Why the increased thresholds for EMI Schemes are well timed for North East Businesses

Insight /  7 May 2026

Alastair Wilson, Tax Partner at UNW, explores how expanded Enterprise Management Incentive (“EMI”) schemes could support North East businesses facing rising employment costs.

For many businesses in the North East, one of the central challenges in 2026 is not simply winning work but preserving margin after paying higher wages, higher employment taxes and the wider costs of retaining good people in a competitive market.

The media is full of commentary from businesses highlighting that those pressures are real and measurable. From 6 April 2025 the employer National Insurance rate increased from 13.8% to 15%, while the secondary threshold at which employers start paying NIC fell from £9,100 to £5,000, increasing the NIC cost attached to many roles.

On top of that, the National Living Wage for workers aged 21 and over rose again to £12.71 an hour from 1 April 2026, up from £12.21 in the prior year. This means cash-based reward packages have become more expensive before any discretionary pay rises or bonuses are considered.

Enterprise Management Scheme changes

Against that backdrop, the expansion of the EMI Scheme regime from 6 April 2026 is highly significant. The legislative changes increase the employee limit from 250 to 500, raise the gross assets threshold from £30 million to £120 million, and double the company-wide options limit from £3 million to £6 million.

For many businesses, the increase in the employee limit is likely to be the most beneficial change. Having worked as a tax adviser throughout the period that the EMI rules have existed, I have supported a number of businesses that had previously outgrown the employee limit.

The increase in the qualifying thresholds is especially important for our regional businesses. The North East has a number of groups founded here that have grown successfully in recent years and may have been pushed outside the previous EMI limits. Some of those companies or groups will now be able to grant further EMI options, as businesses that previously exceeded the employee or gross assets tests can reassess eligibility from 6 April 2026.

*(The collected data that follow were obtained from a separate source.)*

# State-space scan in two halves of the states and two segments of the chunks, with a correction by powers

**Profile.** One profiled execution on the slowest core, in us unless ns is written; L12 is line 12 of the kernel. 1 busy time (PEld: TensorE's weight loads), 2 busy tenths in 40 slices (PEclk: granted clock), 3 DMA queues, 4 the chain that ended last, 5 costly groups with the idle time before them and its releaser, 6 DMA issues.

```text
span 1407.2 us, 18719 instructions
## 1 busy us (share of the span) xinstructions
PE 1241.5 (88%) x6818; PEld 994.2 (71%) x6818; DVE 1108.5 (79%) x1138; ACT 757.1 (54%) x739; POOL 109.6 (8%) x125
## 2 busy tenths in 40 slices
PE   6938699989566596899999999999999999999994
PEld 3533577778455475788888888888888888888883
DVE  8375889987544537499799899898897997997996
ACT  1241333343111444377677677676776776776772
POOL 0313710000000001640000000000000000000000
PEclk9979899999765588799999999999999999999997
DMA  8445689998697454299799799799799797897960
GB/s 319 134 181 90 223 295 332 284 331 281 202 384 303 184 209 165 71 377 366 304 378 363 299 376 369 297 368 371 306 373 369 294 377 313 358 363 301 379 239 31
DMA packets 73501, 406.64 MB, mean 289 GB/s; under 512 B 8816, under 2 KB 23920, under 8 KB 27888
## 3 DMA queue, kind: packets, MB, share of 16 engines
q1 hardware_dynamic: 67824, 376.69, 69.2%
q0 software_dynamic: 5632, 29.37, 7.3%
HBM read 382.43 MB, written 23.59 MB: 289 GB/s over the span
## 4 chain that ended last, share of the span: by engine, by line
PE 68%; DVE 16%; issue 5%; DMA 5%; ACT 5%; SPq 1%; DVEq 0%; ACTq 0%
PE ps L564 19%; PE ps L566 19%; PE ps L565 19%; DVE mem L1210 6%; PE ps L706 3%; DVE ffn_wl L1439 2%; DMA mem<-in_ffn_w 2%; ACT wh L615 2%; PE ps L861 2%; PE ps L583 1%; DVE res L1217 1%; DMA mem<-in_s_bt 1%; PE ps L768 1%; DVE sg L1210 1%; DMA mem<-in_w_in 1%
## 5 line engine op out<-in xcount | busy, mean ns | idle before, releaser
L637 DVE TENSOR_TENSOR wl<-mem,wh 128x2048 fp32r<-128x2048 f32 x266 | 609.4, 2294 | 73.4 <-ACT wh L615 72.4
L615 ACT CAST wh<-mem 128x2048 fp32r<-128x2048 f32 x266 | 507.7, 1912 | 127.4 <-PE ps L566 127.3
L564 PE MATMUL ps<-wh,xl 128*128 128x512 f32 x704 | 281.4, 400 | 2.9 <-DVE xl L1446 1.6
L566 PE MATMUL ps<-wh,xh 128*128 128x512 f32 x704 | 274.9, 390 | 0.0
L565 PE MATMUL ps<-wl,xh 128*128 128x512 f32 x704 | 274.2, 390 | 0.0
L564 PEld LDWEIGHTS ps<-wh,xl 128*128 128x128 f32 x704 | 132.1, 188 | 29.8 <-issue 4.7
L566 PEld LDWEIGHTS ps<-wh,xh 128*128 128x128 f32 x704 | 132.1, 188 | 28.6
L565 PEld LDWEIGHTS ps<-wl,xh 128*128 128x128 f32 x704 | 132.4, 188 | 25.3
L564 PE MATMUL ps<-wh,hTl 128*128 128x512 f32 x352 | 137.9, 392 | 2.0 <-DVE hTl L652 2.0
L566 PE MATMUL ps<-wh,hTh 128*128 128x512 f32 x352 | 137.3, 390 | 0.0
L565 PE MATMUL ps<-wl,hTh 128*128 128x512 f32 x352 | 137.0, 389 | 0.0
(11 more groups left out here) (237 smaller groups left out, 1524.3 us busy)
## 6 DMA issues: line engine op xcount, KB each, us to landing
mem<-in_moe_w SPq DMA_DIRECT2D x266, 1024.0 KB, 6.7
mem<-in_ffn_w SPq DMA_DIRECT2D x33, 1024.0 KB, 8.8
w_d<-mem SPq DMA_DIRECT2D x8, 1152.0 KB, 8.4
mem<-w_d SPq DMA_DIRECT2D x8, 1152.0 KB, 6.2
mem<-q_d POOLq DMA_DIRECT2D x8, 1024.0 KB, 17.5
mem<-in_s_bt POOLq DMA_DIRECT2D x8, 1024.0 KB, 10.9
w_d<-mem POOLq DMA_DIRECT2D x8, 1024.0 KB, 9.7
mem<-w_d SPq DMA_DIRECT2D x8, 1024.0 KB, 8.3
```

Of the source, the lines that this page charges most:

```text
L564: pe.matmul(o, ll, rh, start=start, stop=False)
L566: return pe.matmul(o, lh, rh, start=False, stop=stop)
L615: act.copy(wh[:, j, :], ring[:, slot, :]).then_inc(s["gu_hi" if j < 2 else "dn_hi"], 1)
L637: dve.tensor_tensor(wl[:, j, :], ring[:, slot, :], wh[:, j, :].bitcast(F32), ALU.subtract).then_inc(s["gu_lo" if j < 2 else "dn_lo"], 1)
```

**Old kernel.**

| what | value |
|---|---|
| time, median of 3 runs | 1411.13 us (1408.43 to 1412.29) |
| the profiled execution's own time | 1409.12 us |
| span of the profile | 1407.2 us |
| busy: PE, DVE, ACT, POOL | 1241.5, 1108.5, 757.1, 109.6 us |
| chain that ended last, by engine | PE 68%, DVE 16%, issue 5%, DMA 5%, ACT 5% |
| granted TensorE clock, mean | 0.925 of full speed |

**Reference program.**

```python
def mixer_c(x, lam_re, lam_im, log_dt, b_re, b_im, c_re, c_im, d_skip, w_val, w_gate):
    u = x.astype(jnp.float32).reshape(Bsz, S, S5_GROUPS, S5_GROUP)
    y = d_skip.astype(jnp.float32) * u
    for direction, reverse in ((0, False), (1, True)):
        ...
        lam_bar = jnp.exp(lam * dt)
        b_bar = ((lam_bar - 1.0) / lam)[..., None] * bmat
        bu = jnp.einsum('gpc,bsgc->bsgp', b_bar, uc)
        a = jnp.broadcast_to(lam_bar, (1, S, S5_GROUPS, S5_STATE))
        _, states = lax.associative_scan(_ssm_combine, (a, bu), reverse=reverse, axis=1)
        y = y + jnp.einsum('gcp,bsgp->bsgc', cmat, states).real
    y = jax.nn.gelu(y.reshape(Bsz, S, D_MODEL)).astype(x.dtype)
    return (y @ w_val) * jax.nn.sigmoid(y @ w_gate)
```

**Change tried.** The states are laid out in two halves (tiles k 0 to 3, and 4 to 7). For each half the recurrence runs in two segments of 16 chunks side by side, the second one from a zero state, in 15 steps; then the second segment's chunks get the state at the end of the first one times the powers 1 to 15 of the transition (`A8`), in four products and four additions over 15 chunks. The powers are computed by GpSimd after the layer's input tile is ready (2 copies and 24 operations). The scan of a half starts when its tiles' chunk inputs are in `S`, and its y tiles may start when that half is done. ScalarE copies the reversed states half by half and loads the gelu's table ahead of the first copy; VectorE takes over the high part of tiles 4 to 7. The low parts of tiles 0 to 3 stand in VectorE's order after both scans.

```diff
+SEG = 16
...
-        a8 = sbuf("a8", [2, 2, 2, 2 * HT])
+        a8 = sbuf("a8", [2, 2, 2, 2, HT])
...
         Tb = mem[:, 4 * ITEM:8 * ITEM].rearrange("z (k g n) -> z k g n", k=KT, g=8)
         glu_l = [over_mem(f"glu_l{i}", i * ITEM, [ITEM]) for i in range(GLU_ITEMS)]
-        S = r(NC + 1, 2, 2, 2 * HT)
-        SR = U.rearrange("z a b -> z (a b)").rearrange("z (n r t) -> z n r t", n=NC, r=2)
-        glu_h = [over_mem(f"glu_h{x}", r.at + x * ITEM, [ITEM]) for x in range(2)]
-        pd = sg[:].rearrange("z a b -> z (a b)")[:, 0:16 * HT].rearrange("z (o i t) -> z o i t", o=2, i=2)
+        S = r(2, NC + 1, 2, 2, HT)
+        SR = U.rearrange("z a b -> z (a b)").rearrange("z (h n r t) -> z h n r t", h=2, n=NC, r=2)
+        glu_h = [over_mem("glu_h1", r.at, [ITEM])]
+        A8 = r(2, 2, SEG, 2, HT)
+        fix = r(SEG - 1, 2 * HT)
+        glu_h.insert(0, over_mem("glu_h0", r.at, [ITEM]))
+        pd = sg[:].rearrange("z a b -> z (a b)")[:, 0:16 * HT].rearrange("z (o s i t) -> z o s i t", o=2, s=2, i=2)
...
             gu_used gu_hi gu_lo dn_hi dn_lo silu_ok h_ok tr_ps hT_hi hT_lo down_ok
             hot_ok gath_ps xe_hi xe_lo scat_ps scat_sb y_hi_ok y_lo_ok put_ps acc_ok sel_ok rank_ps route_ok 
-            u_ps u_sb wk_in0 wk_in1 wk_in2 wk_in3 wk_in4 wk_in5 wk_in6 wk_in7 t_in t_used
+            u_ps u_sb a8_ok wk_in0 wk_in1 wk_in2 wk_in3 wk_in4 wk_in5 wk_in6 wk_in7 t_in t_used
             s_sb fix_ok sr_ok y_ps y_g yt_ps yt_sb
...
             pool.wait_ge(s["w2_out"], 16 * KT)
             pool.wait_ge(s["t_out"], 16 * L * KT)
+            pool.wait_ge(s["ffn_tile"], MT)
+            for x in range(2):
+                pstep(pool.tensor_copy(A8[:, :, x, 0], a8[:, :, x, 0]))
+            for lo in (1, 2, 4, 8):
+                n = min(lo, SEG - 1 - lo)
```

In some circumstances, companies that outgrew the size limits for EMI schemes have instead used other share option awards which are less tax efficient. For those businesses, it may even make sense to agree with staff to surrender existing options and regrant new qualifying EMI options.

The same reforms also extend the maximum exercise period from 10 years to 15 years. The government’s stated objective is to help more growing companies use EMI to incentivise and reward employees effectively, align employer and employee interests, and support continued scale-up.

In simple terms, a much larger group of privately owned companies can now consider a tax-advantaged option plan where EMI may previously have been unavailable once the business reached a certain size.

North-East relevance

That widening of access matters in the North-East because the region has the fewest private sector businesses of any English region, and the majority are small or medium-sized enterprises.

It is also a region where many firms operate in cost-sensitive sectors such as manufacturing, logistics, construction and hospitality, and where average business profitability has been reported as below the UK average. As a result, additional payroll costs can quickly squeeze investment and recruitment plans.

For those businesses, an EMI scheme can work not as a substitute for provision of monthly take home pay, but as an additional long-term layer on top of salary that is tied to business performance. EMI options give employers another way to reward key staff when pure cash compensation is harder to fund and less efficient as a retention tool.

Recruitment and retention

The real strength of EMI in this climate is that it allows a business to share future value rather than relying solely on present cash. This is particularly attractive when owners want a senior management team to work with them to create longer-term value for both shareholders and management.

As a tax adviser, I have worked on numerous company sale transactions where key management have benefitted significantly from their EMI options when the business is sold.

That aligns with HMRC’s policy rationale: the reforms are intended to help employers attract and retain high-calibre candidates by giving larger and growing private companies access to tax-advantaged share options that link reward more closely to growth.

For a North East company competing for talent against larger national employers, private equity-backed groups or businesses able to offer higher base salaries, a well-structured EMI plan can therefore become a differentiator. It signals to ambitious employees that they are being invited to share in the upside they help create.

Conclusion

EMI will not suit every company. The wider qualifying conditions still apply and the individual limit remains unchanged at £250,000. However, for many North East businesses facing higher wage expectations, increased employer NIC and tight margins, using an EMI scheme in 2026 is now more flexible and represents a commercially sensible way to recruit, retain and motivate people without relying solely on ever-rising payroll spend.